Потом последовали интервью с полицейскими «шишками», в том числе с самим комиссаром. Никто из них не отличался словоохотливостью, кроме того, что каждый счел своим долгом окрестить произошедшее «мерзким преступлением». Отвечая на вопрос репортеров о сбежавшем налетчике — и тут Лонгмен почувствовал, как по всему телу прокатилась горячая липкая волна, —комиссар сказал, что пока им только известно, что он сбежал через аварийный выход. Когда, он это говорил, камеры показывали выход снаружи — со стороны улицы — и изнутри, со ступеней лестницы. Комиссар добавил, что управление еще не идентифицировало личности трех убитых налетчиков, двое из которых были убиты наповал, а третий, получивший выстрел в спину, умер через несколько минут после того, как полиция обнаружила его. Его пытались допросить, но отвечать он не мог, поскольку у него, помимо прочего, был парализован речевой центр.
Какими зацепками, ведущими к сбежавшему налетчику, располагала полиция? Шеф городской полиции кратко ответил, что в розыске задействовано большое число детективов и для поимки преступника потребуется масса усилий. Репортер телевидения не отставал: преступники были прекрасно знакомы с функционированием подземки, не может ли это стать серьезной зацепкой? Шеф резко ответил, что управление действует по хорошо отработанной методике полицейского дознания и он надеется в ближайшем будущем сообщить о достигнутом. Лонгмена снова обдала волна горячего пота, однако он заметил сардонически приподнятые брови репортера, и ему немного полегчало.

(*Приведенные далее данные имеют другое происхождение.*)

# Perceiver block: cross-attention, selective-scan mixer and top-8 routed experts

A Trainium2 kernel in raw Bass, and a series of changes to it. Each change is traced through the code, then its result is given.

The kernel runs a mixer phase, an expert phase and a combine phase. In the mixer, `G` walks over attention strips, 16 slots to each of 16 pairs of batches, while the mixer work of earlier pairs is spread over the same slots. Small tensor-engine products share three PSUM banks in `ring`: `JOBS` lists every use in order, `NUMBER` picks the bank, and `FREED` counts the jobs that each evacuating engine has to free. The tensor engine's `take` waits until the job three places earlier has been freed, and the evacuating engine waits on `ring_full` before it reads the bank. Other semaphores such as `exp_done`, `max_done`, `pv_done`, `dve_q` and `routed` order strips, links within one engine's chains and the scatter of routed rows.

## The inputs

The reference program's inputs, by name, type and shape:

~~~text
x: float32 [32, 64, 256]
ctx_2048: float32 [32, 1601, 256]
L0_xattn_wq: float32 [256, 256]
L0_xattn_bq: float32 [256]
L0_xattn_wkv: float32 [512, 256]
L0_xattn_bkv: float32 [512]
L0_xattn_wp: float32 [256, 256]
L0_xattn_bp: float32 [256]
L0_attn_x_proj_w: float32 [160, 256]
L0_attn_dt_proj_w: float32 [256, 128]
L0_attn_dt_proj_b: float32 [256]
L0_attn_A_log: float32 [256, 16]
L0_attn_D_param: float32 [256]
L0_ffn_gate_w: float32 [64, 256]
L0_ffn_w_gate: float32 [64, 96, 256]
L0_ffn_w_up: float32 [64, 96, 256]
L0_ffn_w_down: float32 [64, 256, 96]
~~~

Несомненно, они проработают дела всех бывших сотрудников Управления городского транспорта. Райдер предупреждал об этом. Тогда он впервые сильно испугался.
— Им меня не найти, — торопливо сказал он. — Я отсижусь у тебя.
— Наоборот, ты должен быть дома, — ответил Райдер. — Любое отклонение от обычного распорядка дня вызовет у них подозрение.
— Я отработаю алиби.
Райдер покачал головой.
— Тех, у кого есть алиби, они будут трясти гораздо тщательнее, чем тех, у которых алиби нет вообще. У большинства людей, которых они будут опрашивать, никакого алиби не будет, и ты затеряешься в массе. Просто скажешь, что часть дня гулял, потом читал или вздремнул, а главное, не указывай времени, когда ты занимался тем или иным.
— Я еще поприкину, что им сказать.
— Не надо. Я не хочу, чтобы ты репетировал, даже думал об этом.
— Но я ведь могу сказать, что услышал об этом по радио и был потрясен…
— Нет. Не следует показывать свою добродетельность. Им твое мнение вообще не интересно. Они будут проверять сотни людей — на всякий случай. Помни, что ты всего-навсего один из длинного списка имен.